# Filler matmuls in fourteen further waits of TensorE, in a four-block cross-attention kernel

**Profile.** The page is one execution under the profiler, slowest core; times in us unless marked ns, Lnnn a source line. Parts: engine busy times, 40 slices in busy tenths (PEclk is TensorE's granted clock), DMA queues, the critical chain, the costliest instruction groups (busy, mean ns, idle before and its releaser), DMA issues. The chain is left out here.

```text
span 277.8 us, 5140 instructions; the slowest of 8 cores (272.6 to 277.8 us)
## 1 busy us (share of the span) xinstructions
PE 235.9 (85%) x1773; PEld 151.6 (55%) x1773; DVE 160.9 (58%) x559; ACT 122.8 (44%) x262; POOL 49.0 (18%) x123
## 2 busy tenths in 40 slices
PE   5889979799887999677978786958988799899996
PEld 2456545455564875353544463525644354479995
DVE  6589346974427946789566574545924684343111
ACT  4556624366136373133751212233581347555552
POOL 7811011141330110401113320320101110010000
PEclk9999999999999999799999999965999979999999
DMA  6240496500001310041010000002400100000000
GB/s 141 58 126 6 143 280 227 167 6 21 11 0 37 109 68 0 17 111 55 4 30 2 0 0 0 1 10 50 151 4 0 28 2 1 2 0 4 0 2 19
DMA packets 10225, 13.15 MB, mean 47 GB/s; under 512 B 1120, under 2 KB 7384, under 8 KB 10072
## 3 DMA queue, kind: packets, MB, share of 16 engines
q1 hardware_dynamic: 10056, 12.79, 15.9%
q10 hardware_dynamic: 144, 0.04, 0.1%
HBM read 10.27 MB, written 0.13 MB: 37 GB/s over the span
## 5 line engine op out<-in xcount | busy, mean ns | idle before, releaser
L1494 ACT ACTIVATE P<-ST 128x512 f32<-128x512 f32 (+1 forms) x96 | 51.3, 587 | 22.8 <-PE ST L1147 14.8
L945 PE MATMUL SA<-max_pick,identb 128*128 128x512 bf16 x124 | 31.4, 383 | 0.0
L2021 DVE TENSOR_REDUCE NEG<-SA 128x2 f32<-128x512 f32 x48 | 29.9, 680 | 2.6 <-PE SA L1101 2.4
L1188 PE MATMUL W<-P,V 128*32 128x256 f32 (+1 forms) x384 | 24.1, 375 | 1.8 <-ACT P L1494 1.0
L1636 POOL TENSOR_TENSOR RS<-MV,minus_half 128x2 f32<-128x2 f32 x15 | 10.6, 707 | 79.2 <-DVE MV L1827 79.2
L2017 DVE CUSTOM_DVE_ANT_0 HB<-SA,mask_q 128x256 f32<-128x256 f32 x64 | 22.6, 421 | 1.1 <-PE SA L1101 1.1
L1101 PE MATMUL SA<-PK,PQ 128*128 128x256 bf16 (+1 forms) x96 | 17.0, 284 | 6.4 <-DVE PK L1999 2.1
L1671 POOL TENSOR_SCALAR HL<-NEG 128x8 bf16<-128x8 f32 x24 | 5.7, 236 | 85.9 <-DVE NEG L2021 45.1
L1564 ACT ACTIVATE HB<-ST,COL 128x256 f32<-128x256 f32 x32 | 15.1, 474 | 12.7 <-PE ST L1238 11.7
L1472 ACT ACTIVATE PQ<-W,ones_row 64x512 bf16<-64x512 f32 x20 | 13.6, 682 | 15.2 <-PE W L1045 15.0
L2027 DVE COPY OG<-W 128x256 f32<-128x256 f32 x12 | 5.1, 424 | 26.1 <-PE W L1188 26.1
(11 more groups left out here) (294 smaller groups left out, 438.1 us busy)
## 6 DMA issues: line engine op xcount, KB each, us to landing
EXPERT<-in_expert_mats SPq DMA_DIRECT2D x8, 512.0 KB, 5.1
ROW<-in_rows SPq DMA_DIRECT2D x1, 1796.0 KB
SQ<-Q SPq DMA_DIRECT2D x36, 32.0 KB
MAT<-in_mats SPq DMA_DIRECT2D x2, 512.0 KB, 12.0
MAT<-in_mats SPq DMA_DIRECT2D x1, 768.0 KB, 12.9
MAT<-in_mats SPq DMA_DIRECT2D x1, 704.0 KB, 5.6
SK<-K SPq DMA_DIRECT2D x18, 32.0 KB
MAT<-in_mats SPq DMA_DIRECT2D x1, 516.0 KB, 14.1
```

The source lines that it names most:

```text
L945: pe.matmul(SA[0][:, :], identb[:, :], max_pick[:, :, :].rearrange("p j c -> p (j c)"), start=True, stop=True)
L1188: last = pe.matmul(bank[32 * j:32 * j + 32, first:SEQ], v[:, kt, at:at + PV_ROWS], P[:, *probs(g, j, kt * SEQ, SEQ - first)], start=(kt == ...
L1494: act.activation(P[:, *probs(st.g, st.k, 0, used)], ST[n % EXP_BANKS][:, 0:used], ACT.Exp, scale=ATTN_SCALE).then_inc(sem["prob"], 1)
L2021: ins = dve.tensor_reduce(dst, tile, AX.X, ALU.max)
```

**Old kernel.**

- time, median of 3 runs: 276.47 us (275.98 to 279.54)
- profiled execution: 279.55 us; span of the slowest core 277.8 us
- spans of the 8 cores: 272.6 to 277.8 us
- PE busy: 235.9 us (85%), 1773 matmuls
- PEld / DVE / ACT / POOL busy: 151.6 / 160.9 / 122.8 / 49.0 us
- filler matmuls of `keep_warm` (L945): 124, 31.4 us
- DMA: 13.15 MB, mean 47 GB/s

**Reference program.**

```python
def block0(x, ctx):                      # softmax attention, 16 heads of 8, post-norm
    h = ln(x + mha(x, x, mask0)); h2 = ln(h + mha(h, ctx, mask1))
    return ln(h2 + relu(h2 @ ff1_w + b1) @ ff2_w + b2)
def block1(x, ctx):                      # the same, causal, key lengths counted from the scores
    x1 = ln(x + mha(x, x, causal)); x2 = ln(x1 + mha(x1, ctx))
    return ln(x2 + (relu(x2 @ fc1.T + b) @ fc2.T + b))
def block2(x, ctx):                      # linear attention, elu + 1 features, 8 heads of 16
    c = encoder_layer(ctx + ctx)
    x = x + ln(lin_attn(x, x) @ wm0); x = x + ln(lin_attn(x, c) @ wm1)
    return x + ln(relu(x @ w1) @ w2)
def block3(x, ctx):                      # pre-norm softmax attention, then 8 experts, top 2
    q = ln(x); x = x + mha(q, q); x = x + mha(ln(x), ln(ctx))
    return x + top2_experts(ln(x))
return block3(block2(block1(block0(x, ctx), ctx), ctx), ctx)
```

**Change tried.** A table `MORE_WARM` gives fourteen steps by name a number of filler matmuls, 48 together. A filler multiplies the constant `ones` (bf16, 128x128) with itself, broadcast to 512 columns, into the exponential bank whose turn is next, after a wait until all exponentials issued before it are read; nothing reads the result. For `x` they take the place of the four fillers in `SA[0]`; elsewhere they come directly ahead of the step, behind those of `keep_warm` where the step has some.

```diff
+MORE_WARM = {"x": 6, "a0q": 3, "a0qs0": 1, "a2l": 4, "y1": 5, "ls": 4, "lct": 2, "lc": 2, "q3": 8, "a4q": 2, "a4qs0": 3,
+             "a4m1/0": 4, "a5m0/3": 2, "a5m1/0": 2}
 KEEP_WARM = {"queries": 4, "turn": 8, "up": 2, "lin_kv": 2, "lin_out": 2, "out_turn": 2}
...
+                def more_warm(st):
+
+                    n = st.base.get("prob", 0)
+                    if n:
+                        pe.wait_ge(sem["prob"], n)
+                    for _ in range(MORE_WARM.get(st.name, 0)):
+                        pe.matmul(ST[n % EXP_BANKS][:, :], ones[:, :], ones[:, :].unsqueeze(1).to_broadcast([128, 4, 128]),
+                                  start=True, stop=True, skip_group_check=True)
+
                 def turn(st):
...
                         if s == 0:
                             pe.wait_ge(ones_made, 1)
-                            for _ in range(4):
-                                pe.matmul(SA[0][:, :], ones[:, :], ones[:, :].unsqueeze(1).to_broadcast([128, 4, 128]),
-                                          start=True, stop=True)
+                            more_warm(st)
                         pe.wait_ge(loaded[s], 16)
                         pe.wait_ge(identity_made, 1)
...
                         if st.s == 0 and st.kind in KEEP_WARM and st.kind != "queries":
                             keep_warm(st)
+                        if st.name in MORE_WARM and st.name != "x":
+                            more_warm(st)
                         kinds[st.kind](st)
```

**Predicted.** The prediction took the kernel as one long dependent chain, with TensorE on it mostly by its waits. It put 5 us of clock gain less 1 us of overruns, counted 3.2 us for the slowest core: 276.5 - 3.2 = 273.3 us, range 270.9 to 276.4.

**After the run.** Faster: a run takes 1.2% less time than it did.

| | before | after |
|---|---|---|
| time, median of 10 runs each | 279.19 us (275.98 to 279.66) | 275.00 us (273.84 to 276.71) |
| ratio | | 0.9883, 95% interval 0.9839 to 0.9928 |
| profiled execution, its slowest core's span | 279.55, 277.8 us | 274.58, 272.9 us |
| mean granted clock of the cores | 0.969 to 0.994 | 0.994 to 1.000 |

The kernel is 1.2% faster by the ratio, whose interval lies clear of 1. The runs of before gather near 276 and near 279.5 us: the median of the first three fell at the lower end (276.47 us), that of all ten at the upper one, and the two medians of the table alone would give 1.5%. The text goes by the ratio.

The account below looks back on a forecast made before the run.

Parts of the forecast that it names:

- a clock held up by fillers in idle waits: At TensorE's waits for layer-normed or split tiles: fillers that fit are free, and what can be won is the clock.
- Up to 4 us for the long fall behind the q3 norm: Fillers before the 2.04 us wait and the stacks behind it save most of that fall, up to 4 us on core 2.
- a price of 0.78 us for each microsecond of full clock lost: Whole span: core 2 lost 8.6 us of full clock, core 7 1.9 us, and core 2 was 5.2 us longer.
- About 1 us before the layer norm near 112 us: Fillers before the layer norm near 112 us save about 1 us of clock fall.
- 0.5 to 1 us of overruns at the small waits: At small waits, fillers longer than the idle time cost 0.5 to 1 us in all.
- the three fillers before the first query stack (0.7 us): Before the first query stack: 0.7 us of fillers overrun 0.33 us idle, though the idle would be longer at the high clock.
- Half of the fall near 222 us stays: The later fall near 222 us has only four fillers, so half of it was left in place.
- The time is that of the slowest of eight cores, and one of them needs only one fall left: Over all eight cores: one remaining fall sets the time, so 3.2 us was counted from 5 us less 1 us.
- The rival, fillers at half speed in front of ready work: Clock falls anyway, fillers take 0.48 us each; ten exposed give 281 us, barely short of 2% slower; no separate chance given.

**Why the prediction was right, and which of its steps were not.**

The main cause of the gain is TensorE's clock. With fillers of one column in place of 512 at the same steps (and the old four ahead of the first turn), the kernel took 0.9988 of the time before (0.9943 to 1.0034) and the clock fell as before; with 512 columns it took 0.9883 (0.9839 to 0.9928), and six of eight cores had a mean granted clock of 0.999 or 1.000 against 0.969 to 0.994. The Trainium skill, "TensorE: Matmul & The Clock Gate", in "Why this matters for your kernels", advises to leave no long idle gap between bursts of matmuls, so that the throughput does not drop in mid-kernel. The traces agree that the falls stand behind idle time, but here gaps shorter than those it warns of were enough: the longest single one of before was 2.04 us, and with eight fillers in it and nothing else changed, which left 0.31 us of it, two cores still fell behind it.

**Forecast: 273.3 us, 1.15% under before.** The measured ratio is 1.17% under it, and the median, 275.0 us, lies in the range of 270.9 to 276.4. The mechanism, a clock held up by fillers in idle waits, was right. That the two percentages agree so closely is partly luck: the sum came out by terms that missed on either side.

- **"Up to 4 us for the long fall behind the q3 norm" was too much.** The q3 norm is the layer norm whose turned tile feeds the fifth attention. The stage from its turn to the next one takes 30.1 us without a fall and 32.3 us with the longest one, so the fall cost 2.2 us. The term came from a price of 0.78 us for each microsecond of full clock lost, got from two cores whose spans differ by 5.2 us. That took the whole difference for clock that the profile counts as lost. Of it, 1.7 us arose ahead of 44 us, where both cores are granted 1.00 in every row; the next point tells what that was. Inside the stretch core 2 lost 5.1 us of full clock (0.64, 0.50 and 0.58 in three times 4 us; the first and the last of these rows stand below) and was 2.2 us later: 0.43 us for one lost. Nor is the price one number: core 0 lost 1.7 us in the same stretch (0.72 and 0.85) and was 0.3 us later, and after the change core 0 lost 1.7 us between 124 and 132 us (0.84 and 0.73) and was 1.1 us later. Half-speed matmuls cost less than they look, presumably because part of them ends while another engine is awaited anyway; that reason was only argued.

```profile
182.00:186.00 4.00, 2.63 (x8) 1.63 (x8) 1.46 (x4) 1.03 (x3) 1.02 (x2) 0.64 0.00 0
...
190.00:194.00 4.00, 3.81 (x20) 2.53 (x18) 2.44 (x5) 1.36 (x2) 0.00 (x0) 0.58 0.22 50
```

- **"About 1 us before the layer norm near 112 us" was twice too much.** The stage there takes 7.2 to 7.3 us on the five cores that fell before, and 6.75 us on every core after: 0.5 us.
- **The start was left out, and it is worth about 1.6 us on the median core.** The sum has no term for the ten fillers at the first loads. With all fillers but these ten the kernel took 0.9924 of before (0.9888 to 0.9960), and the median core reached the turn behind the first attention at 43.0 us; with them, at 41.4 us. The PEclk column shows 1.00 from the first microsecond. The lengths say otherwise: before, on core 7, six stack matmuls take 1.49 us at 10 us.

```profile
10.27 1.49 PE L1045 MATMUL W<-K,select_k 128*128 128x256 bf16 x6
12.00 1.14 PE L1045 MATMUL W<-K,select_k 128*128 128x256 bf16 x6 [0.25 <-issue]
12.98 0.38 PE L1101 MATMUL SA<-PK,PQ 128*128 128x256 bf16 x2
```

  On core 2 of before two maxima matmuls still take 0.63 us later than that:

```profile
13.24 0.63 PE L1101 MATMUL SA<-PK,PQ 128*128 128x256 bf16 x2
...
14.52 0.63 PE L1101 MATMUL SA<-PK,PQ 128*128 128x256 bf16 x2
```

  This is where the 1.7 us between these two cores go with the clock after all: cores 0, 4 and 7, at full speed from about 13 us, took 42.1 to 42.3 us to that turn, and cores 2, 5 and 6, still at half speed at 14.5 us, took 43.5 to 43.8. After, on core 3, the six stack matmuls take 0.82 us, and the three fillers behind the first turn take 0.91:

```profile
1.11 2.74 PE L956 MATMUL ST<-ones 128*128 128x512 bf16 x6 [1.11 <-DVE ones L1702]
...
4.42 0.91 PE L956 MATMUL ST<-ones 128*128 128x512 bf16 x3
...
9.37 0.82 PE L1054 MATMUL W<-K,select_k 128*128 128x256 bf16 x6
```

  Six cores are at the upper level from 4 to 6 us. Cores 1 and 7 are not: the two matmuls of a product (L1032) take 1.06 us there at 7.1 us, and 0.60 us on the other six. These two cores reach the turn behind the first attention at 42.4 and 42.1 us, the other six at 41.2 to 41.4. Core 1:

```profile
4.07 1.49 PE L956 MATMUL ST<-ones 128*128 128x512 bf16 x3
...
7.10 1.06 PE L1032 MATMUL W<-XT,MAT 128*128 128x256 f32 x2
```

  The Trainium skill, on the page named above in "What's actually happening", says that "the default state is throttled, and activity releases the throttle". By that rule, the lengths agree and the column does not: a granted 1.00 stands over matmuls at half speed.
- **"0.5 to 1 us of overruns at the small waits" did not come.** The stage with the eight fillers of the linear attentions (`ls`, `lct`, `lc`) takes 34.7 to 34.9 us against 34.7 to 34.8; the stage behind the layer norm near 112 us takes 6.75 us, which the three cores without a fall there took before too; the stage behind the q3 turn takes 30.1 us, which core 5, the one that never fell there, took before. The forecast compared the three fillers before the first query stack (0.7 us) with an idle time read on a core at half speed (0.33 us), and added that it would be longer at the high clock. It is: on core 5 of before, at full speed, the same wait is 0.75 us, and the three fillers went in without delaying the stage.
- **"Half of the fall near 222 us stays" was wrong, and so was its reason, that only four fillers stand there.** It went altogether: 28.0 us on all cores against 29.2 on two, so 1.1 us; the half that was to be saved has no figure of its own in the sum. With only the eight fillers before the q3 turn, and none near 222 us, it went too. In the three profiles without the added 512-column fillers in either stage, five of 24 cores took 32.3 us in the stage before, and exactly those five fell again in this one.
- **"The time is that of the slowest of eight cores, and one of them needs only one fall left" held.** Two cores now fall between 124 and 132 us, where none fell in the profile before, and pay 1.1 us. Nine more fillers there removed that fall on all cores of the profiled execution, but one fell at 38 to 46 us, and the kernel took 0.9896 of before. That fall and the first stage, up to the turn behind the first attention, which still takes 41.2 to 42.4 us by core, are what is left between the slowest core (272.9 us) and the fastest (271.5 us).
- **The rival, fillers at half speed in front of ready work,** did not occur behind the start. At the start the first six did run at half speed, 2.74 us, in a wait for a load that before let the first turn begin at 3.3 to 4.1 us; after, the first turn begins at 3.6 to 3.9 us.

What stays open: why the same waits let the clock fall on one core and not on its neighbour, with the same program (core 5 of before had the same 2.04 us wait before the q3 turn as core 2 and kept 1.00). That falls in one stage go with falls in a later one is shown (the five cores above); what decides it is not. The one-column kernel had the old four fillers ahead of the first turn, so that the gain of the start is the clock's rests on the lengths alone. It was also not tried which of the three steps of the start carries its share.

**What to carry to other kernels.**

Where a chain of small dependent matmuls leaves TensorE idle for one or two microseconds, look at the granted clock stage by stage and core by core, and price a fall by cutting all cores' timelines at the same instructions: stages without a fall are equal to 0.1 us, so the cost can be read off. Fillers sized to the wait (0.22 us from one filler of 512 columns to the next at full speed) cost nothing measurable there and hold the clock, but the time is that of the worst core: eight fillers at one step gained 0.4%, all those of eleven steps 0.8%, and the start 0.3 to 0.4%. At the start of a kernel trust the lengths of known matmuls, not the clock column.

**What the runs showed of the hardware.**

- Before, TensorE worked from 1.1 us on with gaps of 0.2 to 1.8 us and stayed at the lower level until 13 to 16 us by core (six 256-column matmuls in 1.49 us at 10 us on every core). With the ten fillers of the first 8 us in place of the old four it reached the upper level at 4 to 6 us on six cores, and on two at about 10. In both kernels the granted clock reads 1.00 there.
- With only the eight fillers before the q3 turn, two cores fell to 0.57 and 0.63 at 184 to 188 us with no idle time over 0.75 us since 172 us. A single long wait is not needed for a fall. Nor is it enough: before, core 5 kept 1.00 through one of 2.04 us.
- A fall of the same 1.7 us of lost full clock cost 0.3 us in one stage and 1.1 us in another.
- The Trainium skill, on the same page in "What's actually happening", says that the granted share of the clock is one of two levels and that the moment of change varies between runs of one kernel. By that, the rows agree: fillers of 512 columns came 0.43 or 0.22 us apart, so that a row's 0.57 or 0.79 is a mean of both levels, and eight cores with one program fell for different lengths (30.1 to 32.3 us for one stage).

# # # # #

**Aim of the exercise:**
Whichever lines of the material hold the word "linear", find and copy them.

**Written solution:**
def block2(x, ctx):                      # linear attention, elu + 1 features, 8 heads of 16
- **"0.5 to 1 us of overruns at the small waits" did not come.** The stage with the eight fillers of the linear attentions (`ls`, `lct`, `lc`) takes 34.7 to 34.9 us against 34.7 to 34.8; the stage behind the layer norm near 112 us takes 6.75 us, which the three cores without a fall there took before too; the stage behind the q3 turn takes 30.1 us, which core 5, the one that never fell there, took before. The forecast compared the three fillers before the first query stack (0.7 us) with an idle time read on a core at half speed (0.33 us), and added that it would be longer at the high clock. It is: on core 5 of before, at full speed, the same wait is 0.75 us, and the three fillers went in without delaying the stage.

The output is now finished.